Firefighters received the call at 7:26 a.m. and had the blaze under control at 7:43 a.m. Eight trucks and 30 firefighters from Kahuku, Hauula, Kaaawa, Kahaluu and Kaneohe responded, Tejada said.

"They were on it really quick," Meier said. "Once they got there and got their hoses onto the fire, it was under control in a manner of minutes."

Tommy Heffernan, who lives five houses from the house that burned, also praised the firefighters' work as "well executed" and said he was happy to help pull fire hoses to help out.

"It's a natural thing to respond, to try and help out," said Heffernan, a retired prison guard and assistant Kahuku football coach. He also said it was "automatic common sense" to let the professionals do their jobs.

"Sometimes people come out and help us pull hoses, which is OK, as long as somebody (a firefighter) is directing them and it's done in a very safe manner," Tejada said. "We don't want anybody to get hurt.

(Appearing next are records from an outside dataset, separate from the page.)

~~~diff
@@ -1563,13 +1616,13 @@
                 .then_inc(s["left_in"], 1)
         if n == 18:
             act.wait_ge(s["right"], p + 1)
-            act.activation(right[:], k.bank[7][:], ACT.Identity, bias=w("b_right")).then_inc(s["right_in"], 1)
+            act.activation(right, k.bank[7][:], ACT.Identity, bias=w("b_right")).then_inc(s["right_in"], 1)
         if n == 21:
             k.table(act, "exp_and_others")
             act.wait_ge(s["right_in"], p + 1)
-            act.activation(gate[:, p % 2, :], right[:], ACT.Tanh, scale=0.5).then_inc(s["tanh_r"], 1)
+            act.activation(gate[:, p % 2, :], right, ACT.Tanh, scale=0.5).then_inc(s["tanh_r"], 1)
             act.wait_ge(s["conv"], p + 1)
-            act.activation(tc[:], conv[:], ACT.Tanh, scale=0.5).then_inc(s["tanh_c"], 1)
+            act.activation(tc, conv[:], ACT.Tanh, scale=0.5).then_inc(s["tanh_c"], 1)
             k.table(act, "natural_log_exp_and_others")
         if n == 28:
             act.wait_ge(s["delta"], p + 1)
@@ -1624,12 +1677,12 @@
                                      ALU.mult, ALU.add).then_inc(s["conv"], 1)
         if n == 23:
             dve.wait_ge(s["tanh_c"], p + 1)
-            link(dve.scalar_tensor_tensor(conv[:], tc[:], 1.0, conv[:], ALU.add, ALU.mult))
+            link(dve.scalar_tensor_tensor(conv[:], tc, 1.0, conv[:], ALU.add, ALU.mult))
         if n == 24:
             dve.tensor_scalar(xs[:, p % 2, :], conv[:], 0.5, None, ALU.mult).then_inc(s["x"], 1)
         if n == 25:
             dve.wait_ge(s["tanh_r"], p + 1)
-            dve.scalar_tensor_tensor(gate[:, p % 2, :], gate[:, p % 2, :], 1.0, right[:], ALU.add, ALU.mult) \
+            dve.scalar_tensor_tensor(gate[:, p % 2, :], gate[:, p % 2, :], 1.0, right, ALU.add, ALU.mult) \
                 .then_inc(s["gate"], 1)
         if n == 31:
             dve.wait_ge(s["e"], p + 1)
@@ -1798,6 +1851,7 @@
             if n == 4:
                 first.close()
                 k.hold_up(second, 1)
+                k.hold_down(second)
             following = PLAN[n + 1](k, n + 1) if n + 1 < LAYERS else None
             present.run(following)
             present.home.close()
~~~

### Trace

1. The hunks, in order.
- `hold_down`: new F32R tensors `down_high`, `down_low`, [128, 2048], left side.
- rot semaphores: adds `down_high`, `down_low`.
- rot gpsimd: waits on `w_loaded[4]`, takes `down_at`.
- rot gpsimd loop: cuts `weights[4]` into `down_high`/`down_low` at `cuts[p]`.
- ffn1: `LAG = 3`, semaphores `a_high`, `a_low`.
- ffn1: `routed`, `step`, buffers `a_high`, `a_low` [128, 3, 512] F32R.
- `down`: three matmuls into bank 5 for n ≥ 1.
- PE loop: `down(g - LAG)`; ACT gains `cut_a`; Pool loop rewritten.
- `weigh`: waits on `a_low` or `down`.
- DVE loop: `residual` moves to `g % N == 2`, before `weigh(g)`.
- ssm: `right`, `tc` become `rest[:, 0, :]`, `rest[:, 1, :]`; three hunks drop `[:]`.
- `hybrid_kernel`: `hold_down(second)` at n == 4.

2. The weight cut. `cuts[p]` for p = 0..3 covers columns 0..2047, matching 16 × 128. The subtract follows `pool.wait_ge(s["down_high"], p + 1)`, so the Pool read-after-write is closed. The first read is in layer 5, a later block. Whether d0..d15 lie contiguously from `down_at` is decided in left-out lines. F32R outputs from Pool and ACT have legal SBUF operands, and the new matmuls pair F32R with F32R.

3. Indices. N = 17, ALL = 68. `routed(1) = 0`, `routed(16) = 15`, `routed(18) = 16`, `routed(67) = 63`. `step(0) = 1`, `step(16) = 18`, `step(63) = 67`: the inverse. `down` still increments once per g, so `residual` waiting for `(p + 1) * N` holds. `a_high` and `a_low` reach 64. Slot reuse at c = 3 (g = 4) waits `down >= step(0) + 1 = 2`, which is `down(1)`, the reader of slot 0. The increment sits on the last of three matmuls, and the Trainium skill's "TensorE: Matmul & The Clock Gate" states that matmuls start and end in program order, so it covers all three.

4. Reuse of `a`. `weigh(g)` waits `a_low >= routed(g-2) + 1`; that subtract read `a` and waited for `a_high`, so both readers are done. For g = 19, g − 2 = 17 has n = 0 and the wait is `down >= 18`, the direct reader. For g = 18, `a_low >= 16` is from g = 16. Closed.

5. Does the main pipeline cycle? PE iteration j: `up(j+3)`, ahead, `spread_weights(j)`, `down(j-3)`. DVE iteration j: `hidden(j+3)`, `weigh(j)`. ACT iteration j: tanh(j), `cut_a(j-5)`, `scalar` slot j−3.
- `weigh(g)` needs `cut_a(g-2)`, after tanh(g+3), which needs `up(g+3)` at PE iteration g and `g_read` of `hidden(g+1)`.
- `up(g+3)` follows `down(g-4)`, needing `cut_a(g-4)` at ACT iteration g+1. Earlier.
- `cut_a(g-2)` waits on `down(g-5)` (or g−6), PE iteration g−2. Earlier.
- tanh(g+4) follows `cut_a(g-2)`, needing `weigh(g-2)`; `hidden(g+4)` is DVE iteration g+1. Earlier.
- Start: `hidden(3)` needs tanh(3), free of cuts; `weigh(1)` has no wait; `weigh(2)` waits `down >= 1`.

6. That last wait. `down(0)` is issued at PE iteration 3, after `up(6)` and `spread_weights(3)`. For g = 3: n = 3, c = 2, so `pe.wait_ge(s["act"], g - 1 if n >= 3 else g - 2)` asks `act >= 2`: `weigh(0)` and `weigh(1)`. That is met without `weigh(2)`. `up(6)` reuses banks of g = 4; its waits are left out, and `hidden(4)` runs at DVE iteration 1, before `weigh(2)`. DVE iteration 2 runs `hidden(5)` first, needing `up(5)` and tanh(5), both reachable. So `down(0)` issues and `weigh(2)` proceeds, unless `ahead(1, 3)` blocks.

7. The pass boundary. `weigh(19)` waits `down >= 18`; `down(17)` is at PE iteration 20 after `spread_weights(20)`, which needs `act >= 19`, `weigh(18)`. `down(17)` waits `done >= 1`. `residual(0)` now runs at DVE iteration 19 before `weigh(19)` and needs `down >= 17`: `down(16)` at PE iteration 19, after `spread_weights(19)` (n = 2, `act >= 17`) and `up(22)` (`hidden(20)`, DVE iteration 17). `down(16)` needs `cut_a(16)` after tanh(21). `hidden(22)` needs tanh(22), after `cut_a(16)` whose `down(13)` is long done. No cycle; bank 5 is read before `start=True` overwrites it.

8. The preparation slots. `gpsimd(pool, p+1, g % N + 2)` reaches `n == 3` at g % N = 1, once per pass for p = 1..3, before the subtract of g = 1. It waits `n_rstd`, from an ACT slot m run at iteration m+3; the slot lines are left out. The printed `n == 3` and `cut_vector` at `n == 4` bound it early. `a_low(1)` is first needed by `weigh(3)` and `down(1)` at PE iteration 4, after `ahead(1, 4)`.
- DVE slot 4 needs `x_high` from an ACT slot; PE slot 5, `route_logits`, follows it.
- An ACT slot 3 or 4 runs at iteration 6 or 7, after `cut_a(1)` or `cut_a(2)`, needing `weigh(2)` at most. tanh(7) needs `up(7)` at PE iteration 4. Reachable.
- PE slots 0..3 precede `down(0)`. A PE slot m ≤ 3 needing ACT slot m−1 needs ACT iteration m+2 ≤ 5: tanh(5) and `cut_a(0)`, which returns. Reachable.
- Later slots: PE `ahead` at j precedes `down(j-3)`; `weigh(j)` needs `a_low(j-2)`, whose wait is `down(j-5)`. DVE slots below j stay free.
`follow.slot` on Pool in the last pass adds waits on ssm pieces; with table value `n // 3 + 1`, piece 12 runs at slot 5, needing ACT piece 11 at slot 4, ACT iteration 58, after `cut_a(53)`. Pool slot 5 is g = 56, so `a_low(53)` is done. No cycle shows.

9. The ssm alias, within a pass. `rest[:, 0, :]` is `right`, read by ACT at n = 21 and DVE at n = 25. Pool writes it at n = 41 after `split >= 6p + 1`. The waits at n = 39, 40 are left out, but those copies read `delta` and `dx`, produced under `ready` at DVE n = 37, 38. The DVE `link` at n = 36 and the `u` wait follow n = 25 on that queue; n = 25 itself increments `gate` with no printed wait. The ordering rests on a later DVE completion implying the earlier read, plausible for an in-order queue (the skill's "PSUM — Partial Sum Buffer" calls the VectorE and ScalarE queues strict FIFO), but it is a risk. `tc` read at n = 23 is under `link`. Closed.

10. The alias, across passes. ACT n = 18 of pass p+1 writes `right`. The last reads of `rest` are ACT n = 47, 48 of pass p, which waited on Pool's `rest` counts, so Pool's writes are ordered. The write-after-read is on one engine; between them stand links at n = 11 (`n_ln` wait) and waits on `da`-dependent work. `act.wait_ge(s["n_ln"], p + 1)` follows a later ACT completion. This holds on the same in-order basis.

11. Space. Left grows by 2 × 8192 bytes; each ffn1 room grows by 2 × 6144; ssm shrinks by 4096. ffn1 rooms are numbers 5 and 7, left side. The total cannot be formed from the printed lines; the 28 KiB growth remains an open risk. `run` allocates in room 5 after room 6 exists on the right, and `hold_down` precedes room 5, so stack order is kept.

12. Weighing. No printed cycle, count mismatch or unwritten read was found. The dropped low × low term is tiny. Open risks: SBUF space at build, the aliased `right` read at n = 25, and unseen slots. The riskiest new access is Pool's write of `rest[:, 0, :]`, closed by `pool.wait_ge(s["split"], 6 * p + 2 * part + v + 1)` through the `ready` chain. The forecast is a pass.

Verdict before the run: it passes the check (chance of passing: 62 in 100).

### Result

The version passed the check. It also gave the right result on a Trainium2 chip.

If we think it's unsafe, we'll tell them."

Damage to the house was estimated at $120,000 and $20,000 for its contents, Tejada said.

Meier, who moved into the neighborhood four months ago, said the community spirit was evident in response to the fire.

"It was really cool. Everybody in the community came out of their houses" and checked on each other, he said. "Thank God no one was injured. Stuff can be replaced. People can't."